Bölüm 3

220 10 135
                                    

    Oy vermeyi ve yorum yapmayı unutmayın ♥️♥️♥️

   Hafta içinin son gününün ortalarındaydık artık. Okulun bitmesine ve eve gitmeme sadece bir ders kalmıştı ve en sevdiklerimden, fizik. Neden mi seviyorum? Çünkü herkes yapamaz ve sevilmeyen şeyler bana her zaman daha cazip gelmiştir.

   Ebu Bekir Hoca: Evet arkadaşlar, bu soruyu kim yapmak ister?

    Elimi kaldırdım, evet sınıfta soru çözmek için falan elimi kaldırıyorum ve tahtaya çözümü açıklayıcı bir sekilde yazıp yerime geçiyorum. Sınıftakiler başta elimi kaldırmama ya da tahtada soru cozmeme şaşırsalar da alıştılar, Sude hariç. Hoca ile göz göze gelince bana başıyla tahtayı işaret etti ve ayağa kalkıp çözümü tahtaya açıklayıcı bir şekilde yazdım. İşlemler, ok isaretleri ve bazı anahtar kelimeler...

    "Eveet, anlamayan var mı?"

    "Ben anlamadım hocam, siz anlatır mısınız?"

    Sude'nin bunu gıcıklığına yaptığına adım kadar eminim ama gelin görün ki ona diyecek hiçbir şeyim yoktu.

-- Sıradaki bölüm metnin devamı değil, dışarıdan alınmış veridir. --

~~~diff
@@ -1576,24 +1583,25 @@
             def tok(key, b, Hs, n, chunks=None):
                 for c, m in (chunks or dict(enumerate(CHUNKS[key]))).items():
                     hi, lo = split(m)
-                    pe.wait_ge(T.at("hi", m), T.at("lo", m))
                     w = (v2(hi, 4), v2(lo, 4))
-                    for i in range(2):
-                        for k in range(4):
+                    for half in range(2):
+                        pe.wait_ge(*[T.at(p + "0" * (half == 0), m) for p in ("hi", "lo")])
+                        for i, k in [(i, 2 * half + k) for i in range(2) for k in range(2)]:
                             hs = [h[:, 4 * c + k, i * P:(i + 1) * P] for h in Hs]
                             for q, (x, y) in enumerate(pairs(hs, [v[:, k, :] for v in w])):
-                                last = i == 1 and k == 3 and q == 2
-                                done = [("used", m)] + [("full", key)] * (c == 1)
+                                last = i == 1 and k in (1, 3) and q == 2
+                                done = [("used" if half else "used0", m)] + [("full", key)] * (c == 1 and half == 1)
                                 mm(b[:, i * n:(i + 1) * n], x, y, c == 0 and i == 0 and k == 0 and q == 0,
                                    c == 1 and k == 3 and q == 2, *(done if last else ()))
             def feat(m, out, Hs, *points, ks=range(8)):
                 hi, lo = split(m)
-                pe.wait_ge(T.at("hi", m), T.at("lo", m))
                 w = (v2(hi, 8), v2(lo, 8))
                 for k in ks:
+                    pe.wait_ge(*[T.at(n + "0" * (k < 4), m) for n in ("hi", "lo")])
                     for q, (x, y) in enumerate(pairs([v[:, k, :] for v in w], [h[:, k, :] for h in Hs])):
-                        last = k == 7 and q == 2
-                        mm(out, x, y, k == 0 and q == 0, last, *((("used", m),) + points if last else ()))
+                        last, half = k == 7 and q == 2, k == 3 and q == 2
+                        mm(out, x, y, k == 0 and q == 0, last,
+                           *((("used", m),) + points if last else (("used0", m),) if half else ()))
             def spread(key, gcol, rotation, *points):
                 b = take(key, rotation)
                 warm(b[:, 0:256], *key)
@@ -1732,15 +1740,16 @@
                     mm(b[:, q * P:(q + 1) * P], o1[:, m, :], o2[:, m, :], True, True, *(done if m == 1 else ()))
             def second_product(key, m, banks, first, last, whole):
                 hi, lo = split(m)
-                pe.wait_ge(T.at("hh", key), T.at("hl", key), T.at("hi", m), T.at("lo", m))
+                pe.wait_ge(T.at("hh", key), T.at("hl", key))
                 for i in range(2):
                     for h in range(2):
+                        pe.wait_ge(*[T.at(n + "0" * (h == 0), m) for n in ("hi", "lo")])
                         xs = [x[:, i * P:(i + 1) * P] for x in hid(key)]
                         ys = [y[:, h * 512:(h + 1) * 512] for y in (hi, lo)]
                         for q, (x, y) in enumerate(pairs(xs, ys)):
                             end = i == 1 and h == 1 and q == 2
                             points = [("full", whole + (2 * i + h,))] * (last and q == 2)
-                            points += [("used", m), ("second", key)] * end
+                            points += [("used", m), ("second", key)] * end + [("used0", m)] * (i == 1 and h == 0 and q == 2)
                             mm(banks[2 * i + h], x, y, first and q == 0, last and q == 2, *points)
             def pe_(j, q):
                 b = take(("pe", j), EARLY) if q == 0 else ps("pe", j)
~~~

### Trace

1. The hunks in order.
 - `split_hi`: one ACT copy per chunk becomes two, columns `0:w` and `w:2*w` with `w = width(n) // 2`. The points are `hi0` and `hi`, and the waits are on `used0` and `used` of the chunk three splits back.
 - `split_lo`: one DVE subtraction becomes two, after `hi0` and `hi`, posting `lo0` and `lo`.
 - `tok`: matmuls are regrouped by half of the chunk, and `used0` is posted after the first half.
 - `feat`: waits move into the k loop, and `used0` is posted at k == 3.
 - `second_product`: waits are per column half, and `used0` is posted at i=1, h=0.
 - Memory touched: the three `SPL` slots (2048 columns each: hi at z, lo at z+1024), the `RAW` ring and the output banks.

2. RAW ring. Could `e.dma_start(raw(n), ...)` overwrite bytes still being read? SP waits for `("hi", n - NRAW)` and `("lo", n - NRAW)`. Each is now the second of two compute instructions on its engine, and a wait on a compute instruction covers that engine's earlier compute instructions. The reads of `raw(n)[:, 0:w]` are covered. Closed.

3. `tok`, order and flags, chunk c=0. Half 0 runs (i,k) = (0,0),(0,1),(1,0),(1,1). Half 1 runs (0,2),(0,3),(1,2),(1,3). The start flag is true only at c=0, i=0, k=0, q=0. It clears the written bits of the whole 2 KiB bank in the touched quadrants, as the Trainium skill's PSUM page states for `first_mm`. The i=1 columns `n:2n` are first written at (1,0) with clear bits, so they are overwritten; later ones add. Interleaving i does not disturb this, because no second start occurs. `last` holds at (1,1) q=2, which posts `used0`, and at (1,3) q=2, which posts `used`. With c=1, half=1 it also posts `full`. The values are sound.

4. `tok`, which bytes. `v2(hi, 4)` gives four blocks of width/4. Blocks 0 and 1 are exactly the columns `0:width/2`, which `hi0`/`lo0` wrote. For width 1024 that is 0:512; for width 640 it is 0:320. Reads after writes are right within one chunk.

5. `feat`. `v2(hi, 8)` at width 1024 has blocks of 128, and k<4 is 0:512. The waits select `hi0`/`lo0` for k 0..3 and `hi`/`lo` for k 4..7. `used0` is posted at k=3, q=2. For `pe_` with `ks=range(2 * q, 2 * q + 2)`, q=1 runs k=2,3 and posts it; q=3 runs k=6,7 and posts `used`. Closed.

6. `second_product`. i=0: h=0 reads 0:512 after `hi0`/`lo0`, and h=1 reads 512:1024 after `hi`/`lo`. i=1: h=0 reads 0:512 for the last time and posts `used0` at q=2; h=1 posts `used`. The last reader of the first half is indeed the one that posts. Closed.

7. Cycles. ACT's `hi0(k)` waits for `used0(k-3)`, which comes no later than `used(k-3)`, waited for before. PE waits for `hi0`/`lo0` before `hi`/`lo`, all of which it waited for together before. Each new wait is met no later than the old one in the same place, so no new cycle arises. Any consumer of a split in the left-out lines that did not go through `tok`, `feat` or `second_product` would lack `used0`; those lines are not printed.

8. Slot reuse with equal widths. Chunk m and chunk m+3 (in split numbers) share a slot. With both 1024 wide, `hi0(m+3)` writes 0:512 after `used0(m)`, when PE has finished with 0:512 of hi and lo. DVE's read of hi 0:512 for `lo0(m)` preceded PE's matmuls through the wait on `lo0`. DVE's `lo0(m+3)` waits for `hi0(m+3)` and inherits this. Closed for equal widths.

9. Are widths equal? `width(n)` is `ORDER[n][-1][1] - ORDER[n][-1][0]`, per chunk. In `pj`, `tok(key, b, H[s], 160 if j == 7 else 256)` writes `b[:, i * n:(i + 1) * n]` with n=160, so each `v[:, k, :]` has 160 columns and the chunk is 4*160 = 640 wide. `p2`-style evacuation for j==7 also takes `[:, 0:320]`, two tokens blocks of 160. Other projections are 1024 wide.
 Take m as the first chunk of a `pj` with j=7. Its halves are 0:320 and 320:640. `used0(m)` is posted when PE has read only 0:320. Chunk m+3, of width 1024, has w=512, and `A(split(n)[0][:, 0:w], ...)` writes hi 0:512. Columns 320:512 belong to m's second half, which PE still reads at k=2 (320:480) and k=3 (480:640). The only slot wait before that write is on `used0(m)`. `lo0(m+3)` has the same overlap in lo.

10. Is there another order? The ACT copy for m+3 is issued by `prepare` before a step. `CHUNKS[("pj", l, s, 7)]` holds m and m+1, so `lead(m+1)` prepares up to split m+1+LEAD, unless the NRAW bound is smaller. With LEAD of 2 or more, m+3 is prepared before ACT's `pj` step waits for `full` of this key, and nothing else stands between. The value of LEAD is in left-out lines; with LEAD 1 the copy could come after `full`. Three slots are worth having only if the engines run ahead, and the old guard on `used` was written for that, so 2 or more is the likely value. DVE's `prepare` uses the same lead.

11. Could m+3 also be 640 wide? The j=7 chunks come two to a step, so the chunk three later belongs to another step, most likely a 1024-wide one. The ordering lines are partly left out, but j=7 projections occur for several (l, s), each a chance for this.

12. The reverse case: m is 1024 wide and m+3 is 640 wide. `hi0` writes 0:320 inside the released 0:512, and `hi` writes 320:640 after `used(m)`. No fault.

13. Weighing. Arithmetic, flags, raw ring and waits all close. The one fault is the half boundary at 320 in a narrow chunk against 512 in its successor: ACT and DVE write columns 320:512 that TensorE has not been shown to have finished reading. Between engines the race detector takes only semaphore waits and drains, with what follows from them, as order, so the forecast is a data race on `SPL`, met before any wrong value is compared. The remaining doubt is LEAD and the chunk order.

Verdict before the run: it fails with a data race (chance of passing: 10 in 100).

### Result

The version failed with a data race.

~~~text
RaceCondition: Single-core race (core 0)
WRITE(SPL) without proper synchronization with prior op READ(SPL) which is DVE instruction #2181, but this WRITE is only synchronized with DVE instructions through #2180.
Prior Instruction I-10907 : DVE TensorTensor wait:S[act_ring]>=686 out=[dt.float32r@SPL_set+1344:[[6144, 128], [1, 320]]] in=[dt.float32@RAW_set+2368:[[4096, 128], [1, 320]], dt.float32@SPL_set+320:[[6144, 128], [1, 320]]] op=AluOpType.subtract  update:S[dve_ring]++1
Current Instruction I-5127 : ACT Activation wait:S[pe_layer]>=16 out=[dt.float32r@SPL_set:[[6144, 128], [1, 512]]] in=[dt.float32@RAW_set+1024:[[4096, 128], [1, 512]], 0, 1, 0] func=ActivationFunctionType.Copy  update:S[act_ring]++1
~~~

    "Ben anlatabilir miyim hocam?"

    "Ece, şaşırtıyorsun kızım. Gel anlat bakalım."

    Ece nadir olarak yaptığı bir şekilde siyah saçlarını arkasına attı ve bence aşırı havalı yürüyerek tahtaya çıktı. Elinde kalem yokken soruyu anlatmak mı? Ne yapacağını gerçekten merak ediyordum. Önce soruyu tane tane okudu ve "Okuduğunu anlayabilen arkadaşlar zaten soruyu anlamıştır, bu da beynin düşünebilmesiyle alakalı tabii." dedi. Ardından yaptığım matematiksel işlemleri okudu ve okurken eliyle ok işaretlerini gösterdi.

    "Beynini kullanabildigini ve soruyu anladığını varsayarak devam ediyorum, bu işlemleri de ortaokul matematiginle bile yapabilirsin. Oklar da işlemlerin soruyla olan ilgisini yeteri kadar gösteriyordu. Kör değilsen anlamış olman gerek."

    Ece... Bu kız tam bir alfa. Ece aynı havalı yürüyüşüyle yanıma gelip oturduğunda yüzüme bile bakmadı, hey benim sana gözlerimle de olsa teşekkür etmeye hakkım vardı.

   "Keşke biraz daha kibar anlatsaydin Ece, neyse. Sude anlayip anlamadığını sormak isterdim ama artık anlamasan da anladığını söylersin, bu yüzden sormadan geçiyorum."

   Hoca başka bir soruya geçerken Melis arkasını dönüp Ece'nin yanağını sevdi, hem de kedi sever gibi. Kedi gibi. Kedi.

    "Asi kızım benim, nasıl da laf soktu o pisliğe."

    Ece önce Melis'in eline sonra Melis'e ölümcül bakışlarını atınca Melis yavaşça elini çekti.

    "Aman tamam ya, iyi ki bir sevelim dedik. Hıh."

    'Can neden konusmuyor?' dediğinizi duyar gibiyim, Can şu an uyumakla meşgul arkadaşlar. Ders bitip çıkış zili çaldığında Melis, Can'ı dürtüp seslense de uyanmadı. Edis, sabrı olmayan biri sanırım ve Can'ı tişörtünün ensesinden kaldırıp yere attı. Ciddiyim bunu yaptı ve Can yere düşünce küfrederek Edis'e baktı.

    "Abi seninle benimle derdin ne? Çok ciddi bir şekilde soruyorum bak, cevaplar mısın?"

   "Uyandırdım kardeşim, beğenmedin mi? Tüh ya bilseydim öperek uyandırırdım."

    "Saçmalama abi ya, seslenseydiniz uyanırdım ben zaten."

    Can'ın dediğine Arda hariç herkes gülüyordu. Arda nerdeyse hiç konuşmamıştı, konuştuğu da fısıltı halinde Edis'le sadece.